Ideally, when you put a network performance monitoring solution in place, not only can you get these new metrics about what’s going on with the network, but you have a way to tie them back to the applications and services that you’re trying to deliver. That’s what helps you tie improving and protecting network performance to achieving your ultimate business goals.
Key NPM Data Sources
There are two primary categories of data sources for network performance monitoring. There’s synthetic data, which you can generate by setting up robots that will send examples of traffic through the network, and then see what happens to it, in order to calculate the metrics mentioned above.

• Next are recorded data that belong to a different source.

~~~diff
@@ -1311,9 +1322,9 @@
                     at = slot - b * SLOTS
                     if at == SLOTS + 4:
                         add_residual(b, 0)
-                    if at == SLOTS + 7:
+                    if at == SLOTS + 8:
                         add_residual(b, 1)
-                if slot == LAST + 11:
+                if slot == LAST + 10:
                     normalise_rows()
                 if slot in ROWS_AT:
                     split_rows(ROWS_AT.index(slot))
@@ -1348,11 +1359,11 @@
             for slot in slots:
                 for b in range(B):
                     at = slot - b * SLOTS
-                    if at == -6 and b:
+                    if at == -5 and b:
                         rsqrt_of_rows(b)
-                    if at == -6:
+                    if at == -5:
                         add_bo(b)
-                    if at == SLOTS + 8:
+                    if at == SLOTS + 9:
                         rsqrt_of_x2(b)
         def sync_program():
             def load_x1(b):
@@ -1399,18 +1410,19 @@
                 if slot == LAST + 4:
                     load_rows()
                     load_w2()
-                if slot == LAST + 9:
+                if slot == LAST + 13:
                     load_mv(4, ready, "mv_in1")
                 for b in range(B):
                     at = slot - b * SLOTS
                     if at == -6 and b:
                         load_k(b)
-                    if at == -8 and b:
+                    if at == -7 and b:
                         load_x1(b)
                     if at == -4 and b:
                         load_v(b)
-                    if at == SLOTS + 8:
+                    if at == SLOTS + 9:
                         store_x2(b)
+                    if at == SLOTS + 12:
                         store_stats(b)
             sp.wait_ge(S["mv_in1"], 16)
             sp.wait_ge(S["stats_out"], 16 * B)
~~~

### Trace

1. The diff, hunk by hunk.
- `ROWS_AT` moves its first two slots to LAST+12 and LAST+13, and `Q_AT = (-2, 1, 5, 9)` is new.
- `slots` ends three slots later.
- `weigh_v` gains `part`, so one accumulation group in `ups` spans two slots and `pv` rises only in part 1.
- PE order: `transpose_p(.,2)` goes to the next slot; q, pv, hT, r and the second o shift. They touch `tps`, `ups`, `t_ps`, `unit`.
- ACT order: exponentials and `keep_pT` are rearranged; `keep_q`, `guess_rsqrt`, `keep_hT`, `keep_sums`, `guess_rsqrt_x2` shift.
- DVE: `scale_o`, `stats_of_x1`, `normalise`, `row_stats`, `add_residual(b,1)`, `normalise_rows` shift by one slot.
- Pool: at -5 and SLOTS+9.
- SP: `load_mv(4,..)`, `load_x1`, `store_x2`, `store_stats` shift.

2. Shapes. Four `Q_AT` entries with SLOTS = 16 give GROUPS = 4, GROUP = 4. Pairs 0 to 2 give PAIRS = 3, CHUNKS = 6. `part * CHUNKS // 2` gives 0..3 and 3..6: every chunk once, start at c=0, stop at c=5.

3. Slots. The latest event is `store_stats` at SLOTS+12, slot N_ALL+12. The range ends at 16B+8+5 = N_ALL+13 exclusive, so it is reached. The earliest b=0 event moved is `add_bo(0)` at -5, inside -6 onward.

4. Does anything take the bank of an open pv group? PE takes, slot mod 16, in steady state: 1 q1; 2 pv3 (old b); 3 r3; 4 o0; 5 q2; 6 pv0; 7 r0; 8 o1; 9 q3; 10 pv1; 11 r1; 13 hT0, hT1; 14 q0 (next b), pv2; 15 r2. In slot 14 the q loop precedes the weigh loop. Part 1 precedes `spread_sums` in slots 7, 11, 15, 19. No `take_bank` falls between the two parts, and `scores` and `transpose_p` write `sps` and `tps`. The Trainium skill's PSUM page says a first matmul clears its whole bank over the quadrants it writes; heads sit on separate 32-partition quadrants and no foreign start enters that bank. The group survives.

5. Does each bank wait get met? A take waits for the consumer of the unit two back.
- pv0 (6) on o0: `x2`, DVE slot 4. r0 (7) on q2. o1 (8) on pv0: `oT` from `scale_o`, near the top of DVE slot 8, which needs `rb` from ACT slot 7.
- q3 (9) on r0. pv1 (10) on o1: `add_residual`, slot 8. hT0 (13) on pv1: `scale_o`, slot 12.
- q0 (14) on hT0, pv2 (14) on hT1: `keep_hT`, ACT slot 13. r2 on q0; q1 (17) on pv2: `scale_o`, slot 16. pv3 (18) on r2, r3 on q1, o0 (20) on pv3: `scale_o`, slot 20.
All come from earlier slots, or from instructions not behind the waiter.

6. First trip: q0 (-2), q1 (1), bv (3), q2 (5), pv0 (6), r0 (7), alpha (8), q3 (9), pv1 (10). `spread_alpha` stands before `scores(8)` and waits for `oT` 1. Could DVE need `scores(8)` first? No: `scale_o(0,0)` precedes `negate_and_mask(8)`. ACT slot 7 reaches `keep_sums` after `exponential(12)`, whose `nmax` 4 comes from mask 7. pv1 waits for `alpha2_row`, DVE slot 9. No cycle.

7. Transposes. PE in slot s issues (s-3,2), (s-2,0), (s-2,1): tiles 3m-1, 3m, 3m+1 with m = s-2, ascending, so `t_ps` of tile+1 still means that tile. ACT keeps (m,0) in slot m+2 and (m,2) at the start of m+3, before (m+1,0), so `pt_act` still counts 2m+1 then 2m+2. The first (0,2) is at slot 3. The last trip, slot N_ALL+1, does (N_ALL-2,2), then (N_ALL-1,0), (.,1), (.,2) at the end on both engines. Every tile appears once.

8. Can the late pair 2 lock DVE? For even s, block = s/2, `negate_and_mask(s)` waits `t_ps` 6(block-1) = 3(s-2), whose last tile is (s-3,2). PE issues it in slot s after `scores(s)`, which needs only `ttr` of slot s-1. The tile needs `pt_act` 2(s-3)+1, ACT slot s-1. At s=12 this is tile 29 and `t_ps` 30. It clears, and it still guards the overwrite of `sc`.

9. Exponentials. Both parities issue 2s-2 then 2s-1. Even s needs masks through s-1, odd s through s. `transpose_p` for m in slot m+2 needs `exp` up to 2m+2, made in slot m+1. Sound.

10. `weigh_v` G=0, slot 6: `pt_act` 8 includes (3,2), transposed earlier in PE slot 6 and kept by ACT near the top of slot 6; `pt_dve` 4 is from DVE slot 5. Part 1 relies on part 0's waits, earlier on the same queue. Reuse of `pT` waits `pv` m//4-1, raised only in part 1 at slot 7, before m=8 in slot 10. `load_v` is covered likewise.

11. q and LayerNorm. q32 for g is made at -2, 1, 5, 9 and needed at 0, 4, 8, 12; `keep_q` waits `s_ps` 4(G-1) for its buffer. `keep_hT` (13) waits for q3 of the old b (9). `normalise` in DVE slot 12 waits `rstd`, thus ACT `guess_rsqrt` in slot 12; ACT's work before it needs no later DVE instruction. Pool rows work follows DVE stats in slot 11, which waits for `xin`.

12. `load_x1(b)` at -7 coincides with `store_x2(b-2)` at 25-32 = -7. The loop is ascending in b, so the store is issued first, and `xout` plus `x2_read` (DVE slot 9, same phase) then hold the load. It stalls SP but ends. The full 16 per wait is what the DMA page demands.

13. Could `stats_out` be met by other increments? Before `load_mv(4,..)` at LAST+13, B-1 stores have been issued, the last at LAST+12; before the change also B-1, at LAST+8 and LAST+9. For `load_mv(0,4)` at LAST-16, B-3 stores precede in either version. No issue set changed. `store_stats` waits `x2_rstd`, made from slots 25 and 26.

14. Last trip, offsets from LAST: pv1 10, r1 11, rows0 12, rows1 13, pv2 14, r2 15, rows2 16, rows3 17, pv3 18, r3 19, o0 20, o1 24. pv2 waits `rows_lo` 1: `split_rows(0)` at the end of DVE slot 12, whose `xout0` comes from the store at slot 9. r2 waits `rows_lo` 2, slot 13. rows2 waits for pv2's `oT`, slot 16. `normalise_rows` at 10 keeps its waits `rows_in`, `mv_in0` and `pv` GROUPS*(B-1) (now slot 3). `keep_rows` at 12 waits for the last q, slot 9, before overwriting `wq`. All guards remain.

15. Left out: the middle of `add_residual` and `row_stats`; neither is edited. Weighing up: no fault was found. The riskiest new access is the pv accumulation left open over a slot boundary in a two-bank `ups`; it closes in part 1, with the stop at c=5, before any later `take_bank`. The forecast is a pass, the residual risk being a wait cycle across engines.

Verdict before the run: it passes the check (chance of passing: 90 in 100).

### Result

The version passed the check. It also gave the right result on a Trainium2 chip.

Then there’s data generated via passive observation of real, actual traffic. That’s done by either looking directly at packets that are going across the network or by looking at flow records generated from looking at those packets. Flow records are simply summaries about the packets that have been going across the network. So ultimately, both of those techniques come back down to understanding what’s happening at the packet level. The difference between them is that the data is transmitted and inspected in slightly different ways.

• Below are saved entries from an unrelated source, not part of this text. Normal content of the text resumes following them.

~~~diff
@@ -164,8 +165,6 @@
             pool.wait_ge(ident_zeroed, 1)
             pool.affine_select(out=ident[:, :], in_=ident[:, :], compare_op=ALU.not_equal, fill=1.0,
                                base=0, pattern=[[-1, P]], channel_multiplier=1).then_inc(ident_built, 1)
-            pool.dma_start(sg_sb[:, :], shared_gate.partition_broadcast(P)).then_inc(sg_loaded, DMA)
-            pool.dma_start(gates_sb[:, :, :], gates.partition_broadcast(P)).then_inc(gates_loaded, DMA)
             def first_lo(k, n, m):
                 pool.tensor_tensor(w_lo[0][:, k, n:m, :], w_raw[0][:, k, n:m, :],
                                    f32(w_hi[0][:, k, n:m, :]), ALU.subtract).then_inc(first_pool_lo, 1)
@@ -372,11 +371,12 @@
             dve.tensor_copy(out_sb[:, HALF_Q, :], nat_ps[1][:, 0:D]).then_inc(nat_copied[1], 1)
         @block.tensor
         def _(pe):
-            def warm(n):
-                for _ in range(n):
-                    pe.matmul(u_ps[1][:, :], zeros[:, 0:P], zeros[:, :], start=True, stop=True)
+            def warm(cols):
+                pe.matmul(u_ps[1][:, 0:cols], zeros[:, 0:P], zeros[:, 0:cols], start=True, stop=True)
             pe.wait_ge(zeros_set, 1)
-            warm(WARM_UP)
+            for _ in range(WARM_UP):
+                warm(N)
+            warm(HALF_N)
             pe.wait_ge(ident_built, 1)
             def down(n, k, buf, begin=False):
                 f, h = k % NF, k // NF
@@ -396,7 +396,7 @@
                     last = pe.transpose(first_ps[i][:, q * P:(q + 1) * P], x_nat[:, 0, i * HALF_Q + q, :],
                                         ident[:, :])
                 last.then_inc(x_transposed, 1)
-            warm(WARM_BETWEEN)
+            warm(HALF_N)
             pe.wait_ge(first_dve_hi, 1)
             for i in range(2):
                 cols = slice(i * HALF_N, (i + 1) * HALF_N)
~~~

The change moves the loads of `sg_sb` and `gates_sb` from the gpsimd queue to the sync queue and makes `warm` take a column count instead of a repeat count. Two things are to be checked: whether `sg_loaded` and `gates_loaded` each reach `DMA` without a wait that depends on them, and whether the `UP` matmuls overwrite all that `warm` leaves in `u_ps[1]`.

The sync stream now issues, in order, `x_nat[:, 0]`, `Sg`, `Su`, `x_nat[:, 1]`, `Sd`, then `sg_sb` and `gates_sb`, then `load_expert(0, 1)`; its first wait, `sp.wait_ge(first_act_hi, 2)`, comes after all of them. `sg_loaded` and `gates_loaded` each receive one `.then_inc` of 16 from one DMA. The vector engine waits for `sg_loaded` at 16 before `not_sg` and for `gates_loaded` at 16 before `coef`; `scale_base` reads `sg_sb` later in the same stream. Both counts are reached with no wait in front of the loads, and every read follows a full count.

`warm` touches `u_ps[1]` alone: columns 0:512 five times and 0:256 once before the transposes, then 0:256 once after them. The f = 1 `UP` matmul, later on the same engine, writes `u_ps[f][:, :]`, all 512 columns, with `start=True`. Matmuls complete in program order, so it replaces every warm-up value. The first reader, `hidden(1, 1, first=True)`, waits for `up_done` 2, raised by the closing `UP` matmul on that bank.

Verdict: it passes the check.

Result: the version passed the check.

Logs are also a way to get some information about network performance, but you have to be fortunate enough to have log sources that will give you discrete performance metrics. There are some log sources out there that do so, however they are not common, and it’s not something that most people can make a primary part of their NPM strategy.

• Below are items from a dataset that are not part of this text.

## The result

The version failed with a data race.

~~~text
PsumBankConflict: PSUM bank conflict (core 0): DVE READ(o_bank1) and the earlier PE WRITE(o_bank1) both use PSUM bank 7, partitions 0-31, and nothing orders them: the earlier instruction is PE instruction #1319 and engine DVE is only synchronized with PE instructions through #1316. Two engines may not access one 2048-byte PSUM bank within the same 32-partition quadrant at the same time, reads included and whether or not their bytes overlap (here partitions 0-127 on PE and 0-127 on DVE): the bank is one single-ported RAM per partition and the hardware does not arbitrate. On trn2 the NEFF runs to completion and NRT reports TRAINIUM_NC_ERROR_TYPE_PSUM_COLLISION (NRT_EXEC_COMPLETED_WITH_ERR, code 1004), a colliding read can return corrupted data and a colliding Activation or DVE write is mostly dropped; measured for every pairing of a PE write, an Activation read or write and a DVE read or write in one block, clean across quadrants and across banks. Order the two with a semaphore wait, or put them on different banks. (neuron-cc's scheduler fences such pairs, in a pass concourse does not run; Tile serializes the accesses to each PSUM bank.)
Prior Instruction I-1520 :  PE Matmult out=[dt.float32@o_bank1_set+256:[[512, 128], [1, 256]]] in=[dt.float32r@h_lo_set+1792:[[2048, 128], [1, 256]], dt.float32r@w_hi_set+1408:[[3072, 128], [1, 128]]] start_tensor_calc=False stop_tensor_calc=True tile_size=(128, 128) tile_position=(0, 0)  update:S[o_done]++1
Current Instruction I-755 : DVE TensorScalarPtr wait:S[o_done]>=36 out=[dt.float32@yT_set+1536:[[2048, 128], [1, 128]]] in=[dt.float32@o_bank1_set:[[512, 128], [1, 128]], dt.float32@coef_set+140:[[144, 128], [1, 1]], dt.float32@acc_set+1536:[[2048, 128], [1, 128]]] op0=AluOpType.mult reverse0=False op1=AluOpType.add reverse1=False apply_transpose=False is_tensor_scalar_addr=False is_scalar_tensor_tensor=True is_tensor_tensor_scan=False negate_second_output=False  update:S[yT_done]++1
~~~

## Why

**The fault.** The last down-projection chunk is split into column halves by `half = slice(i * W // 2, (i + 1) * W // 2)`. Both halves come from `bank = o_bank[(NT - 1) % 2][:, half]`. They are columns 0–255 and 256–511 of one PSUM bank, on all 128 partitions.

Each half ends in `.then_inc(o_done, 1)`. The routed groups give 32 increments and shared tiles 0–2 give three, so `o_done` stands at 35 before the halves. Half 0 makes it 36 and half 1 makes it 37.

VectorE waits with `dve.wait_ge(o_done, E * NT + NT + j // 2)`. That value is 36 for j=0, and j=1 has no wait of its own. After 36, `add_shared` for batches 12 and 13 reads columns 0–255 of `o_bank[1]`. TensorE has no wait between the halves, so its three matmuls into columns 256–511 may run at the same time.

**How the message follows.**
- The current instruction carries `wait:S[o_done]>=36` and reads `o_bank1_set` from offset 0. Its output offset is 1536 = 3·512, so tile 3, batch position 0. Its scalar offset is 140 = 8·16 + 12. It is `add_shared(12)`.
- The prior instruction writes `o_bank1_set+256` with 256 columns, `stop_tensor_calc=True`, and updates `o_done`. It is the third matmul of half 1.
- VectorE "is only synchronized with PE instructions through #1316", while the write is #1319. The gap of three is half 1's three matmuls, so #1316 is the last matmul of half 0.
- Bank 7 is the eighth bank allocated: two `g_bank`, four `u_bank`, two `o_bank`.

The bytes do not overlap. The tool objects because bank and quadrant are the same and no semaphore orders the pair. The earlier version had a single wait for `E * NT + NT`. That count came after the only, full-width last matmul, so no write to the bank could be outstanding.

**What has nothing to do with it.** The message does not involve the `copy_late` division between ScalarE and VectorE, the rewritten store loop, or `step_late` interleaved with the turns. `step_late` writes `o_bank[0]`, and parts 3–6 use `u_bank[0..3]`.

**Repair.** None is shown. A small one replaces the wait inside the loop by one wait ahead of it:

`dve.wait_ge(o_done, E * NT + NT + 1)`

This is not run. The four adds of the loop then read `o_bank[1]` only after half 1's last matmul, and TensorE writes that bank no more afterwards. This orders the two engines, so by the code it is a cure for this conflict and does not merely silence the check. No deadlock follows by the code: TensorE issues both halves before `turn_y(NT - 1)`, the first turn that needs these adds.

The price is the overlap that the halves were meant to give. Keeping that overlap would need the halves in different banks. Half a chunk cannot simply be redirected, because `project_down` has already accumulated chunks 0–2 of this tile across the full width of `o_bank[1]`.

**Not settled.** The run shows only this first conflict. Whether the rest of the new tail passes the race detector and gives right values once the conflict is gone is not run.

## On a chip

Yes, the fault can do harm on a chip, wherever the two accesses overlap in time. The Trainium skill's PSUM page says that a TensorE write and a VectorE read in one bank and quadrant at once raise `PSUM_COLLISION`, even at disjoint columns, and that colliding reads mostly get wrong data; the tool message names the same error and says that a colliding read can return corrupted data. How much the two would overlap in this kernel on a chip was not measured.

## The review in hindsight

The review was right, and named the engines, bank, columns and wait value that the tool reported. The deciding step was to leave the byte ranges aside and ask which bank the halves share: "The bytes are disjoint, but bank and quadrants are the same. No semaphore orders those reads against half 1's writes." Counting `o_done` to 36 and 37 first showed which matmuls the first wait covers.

There are different types of NPM tool architectures. The most common is buying and deploying direct packet inspection appliances, connecting them to the network. This is the way most packet inspection happens today.
SaaS is a way to access technologies that would otherwise be difficult to install and maintain.
There are plenty of software-based solutions, too, that you can download and then deploy in whatever server you happen to have handy. That doesn’t tend to work as well when you’re doing packet inspection, because of the need to tune applications and servers to cope with a high volume of packet inspection.
The emerging way to do NPM is SaaS. SaaS is becoming an important way to access technologies that would otherwise be difficult to install and maintain. SaaS allows you to get levels of functionality that would otherwise be expensive or difficult to achieve.
The real purpose of the discussion today is to talk about some of the challenges around network performance management with respect to cloud and digital operations. I want to start with pulling back a little bit and looking at the 10,000-foot view because this is an important context to think about.
Remember that the reason why organizations are moving to the cloud and remaking themselves into digital operations is to achieve business goals. In most cases, those goals are better productivity and revenue.
However, the operations and engineering guys in the technology team need to figure out how to do this while operating efficiently. They have to look at cost containment, optimizing what they have in place, and doing that quickly.
Cloud and digital operations create gaps that are not well filled by existing tools.
What is the challenge? A Gartner analyst named Sanji Ganguli captured this well in a piece that was put out in May of this year, called “Network Performance Monitoring Tools Leave Gaps in Cloud Monitoring,” and it stated a few of those major issues that exist. One point he made was that you’re still responsible for performance even if you don’t have control of the infrastructure. That’s certainly the case when you’re dealing with external cloud resources. Another point was that cloud and digital operations are creating a fundamental change in network traffic patterns. And that’s creating some gaps that are not well-filled by the existing tools.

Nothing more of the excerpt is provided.